What to produce:
Every line below that carries the word "rearrange" needs to be copied.

*** Opening Information provided ***

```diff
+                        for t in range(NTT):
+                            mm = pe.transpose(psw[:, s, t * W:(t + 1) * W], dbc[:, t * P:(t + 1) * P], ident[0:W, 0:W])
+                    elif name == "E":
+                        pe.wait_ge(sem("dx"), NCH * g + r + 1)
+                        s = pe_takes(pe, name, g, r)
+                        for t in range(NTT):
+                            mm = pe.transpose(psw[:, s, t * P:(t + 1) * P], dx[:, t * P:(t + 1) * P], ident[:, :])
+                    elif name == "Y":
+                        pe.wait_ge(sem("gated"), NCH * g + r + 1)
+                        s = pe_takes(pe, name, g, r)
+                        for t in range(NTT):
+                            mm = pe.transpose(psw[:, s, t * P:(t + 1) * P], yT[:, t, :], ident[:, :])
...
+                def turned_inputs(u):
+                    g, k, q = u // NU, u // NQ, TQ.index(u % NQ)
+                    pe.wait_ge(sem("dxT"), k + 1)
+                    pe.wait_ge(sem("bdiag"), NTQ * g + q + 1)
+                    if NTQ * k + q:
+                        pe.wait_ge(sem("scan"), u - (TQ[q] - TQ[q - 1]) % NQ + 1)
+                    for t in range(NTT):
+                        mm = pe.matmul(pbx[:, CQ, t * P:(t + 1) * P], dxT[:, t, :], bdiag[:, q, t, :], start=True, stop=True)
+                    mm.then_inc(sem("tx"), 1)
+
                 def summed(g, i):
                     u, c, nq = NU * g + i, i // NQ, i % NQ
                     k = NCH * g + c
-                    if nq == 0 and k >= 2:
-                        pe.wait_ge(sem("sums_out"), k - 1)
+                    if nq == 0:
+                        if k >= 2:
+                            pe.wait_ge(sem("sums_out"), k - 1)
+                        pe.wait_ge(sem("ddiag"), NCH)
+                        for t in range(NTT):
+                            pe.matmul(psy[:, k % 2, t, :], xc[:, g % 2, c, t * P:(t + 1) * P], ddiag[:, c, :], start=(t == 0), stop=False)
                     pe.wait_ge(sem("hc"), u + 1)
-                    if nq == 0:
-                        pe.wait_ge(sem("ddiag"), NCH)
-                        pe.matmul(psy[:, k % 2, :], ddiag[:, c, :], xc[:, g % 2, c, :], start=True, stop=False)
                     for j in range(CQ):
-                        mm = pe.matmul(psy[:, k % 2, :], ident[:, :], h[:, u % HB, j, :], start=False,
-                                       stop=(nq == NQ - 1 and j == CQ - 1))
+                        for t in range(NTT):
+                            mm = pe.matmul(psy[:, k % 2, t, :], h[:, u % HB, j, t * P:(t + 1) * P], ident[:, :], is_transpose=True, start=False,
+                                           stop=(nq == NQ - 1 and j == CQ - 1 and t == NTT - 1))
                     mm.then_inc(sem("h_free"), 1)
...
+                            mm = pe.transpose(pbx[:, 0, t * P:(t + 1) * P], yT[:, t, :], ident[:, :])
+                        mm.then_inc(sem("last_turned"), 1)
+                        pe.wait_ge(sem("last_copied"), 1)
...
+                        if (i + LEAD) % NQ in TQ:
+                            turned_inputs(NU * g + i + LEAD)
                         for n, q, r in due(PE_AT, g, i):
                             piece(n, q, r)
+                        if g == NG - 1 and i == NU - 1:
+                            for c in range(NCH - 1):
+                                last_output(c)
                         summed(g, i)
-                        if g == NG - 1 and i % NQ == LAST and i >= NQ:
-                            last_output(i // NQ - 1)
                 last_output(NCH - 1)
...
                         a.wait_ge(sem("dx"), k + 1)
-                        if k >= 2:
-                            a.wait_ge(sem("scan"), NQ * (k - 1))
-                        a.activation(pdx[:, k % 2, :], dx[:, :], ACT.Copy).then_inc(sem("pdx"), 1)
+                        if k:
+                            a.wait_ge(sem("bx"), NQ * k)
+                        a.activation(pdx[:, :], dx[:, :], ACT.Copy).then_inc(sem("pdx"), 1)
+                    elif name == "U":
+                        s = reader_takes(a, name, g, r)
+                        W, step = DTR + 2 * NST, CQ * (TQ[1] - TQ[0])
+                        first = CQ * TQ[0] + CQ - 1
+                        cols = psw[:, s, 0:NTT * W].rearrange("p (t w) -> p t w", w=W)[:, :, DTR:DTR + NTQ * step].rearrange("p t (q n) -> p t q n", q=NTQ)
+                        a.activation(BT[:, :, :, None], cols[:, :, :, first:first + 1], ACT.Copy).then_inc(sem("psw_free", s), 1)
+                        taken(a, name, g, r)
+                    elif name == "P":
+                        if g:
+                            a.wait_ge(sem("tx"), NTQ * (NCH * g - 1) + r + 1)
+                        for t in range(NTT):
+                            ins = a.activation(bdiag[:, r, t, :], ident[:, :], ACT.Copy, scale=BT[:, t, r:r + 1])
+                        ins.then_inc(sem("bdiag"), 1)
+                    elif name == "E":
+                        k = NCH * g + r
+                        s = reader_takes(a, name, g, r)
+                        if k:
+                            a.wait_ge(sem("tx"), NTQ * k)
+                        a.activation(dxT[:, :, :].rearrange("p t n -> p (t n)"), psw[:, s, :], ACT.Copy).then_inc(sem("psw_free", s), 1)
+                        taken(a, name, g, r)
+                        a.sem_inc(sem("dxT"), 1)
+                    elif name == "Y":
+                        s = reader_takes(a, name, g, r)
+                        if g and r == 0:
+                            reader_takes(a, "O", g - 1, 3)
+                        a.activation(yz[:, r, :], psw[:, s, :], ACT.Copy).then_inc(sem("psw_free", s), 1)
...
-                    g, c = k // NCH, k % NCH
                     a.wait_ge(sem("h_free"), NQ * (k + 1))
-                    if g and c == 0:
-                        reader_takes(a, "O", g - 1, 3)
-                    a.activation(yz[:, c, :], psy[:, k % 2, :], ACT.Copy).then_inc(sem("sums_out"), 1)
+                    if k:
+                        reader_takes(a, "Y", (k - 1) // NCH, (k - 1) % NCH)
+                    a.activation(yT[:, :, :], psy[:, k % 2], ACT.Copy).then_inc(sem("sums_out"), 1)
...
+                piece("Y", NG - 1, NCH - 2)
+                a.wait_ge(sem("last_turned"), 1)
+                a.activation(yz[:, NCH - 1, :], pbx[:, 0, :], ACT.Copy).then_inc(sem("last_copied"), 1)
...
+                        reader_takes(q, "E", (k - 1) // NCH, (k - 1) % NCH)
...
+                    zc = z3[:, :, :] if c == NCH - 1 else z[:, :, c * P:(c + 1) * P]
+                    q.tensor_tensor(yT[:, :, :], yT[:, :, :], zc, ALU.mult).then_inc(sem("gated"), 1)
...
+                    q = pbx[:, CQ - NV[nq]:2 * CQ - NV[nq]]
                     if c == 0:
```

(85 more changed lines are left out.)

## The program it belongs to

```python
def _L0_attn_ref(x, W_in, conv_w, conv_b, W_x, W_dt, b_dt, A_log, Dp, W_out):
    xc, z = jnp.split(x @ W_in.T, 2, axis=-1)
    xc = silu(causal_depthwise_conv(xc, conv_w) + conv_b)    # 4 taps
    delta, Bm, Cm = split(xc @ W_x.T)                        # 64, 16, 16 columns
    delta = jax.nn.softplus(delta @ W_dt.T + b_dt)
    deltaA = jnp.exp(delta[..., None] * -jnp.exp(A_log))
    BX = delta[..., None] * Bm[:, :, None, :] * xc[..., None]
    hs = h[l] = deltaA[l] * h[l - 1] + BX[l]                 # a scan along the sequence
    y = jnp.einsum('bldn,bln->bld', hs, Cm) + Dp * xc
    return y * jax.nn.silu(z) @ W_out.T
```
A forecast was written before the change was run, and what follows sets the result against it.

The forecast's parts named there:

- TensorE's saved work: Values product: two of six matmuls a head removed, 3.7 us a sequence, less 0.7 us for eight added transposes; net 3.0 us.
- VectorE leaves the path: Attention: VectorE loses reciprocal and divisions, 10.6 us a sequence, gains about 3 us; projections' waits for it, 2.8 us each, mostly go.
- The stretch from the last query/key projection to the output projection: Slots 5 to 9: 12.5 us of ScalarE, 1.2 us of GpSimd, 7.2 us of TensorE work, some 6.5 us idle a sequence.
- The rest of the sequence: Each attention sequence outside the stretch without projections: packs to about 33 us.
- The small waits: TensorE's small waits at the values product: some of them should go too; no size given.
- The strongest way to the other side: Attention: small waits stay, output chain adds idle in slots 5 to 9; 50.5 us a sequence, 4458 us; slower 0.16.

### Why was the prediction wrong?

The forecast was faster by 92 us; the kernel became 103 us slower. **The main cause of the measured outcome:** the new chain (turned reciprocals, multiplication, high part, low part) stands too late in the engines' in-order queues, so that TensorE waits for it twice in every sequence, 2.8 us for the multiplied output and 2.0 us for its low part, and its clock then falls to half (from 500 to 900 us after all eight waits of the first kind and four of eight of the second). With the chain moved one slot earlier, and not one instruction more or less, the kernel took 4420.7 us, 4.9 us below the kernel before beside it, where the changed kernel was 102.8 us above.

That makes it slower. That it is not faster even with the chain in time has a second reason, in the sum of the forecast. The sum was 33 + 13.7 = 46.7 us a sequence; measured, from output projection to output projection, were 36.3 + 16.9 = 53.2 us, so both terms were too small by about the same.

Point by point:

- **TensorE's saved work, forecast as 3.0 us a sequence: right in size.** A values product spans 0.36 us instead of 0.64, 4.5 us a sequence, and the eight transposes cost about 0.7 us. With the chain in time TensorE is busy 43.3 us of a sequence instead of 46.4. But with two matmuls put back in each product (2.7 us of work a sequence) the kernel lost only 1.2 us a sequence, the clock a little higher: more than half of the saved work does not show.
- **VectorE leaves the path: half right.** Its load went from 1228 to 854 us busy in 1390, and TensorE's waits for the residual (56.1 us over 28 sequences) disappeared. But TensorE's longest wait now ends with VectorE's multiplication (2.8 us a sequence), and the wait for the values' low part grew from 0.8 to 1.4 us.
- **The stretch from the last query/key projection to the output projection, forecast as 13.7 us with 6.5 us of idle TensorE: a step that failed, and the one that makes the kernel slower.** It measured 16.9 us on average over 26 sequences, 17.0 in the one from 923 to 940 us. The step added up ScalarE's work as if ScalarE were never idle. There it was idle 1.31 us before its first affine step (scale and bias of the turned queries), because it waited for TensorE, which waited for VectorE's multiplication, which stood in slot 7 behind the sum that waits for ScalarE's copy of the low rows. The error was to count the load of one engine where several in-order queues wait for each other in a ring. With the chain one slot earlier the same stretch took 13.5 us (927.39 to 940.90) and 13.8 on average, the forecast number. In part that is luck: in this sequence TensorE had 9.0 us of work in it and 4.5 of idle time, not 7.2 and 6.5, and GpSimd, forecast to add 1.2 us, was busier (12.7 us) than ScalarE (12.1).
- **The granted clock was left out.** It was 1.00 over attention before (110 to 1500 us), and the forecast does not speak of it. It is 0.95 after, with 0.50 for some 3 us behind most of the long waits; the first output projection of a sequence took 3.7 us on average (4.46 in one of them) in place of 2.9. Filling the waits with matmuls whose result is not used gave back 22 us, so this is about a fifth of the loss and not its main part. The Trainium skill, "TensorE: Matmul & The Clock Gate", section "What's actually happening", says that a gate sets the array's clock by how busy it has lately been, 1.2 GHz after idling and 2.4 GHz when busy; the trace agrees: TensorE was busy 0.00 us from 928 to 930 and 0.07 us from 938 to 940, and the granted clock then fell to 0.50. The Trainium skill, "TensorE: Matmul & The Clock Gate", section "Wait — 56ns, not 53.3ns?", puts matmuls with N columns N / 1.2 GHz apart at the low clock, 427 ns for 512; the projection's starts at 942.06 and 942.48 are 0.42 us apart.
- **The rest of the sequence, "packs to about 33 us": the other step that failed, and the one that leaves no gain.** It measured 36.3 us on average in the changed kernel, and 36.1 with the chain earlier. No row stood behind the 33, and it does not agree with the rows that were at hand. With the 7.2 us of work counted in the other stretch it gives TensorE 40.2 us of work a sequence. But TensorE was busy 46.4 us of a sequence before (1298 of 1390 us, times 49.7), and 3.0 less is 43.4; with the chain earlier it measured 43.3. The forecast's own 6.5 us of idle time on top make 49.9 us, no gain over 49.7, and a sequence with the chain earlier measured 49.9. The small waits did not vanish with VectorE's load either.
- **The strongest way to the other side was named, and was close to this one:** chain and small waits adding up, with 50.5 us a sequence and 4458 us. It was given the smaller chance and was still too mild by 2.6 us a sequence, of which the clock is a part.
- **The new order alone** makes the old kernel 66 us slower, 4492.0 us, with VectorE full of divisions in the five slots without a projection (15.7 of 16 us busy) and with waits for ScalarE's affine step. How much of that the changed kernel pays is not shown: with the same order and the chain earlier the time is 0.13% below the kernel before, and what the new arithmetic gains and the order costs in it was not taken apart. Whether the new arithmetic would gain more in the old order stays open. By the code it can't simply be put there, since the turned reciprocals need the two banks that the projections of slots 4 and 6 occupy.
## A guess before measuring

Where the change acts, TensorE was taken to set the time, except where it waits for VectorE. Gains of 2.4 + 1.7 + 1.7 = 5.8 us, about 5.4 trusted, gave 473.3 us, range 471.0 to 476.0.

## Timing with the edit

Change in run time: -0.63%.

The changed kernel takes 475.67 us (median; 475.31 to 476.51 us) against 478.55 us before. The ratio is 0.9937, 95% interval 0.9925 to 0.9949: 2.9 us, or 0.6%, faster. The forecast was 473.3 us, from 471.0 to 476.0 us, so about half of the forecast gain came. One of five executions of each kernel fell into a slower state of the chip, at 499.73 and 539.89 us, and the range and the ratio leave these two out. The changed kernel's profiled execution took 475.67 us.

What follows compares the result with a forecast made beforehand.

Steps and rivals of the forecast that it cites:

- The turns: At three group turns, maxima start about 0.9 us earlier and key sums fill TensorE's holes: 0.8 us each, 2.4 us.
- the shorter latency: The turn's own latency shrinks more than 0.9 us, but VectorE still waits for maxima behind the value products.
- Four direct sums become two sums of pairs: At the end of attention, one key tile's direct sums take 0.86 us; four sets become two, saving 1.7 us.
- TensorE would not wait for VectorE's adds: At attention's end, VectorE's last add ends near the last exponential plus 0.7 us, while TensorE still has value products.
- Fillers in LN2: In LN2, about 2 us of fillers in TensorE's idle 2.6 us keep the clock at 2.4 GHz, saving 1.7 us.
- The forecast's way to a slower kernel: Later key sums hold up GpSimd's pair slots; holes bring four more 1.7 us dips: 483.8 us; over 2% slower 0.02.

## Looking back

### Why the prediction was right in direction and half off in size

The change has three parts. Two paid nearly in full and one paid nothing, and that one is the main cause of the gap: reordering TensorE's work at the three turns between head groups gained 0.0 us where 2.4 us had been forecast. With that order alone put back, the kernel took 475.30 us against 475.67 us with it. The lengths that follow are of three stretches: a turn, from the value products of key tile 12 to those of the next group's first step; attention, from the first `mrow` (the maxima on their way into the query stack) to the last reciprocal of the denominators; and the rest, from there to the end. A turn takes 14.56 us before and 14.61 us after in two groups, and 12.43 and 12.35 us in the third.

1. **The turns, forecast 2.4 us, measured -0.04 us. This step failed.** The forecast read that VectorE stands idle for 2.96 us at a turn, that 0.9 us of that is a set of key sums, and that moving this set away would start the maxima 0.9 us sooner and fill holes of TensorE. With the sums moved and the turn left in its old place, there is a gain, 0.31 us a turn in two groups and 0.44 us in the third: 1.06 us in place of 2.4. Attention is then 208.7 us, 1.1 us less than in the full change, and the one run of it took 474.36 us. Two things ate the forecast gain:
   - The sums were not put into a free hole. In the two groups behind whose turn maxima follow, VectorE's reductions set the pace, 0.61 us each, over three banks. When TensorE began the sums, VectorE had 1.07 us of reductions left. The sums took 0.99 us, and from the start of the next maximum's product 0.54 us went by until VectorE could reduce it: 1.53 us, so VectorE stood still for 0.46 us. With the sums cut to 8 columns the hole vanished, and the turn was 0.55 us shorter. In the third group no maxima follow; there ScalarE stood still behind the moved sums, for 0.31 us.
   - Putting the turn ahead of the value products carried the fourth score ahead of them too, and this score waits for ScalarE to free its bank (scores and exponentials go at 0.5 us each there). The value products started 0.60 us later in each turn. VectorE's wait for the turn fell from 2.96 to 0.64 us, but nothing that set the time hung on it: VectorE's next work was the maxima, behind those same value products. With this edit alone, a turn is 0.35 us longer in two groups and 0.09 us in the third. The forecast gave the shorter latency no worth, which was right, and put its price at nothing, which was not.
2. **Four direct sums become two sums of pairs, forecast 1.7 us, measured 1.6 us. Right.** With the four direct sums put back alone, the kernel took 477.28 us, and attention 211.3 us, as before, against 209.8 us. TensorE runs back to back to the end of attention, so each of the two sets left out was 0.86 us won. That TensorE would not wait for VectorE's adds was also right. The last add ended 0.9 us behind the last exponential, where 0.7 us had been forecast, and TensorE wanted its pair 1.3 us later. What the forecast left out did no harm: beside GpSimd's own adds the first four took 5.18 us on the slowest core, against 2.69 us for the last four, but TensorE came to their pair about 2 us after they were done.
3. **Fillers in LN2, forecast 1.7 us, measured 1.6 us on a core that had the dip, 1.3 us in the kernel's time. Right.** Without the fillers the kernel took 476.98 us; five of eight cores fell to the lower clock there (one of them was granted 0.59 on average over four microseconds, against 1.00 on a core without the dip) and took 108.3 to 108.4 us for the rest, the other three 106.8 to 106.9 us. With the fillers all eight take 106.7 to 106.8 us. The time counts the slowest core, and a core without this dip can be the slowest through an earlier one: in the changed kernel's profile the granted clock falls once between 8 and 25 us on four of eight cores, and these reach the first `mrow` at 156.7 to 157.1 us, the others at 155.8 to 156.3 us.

*** Closing Information provided ***

Worked solution:
+                        cols = psw[:, s, 0:NTT * W].rearrange("p (t w) -> p t w", w=W)[:, :, DTR:DTR + NTQ * step].rearrange("p t (q n) -> p t q n", q=NTQ)
+                        a.activation(dxT[:, :, :].rearrange("p t n -> p (t n)"), psw[:, s, :], ACT.Copy).then_inc(sem("psw_free", s), 1)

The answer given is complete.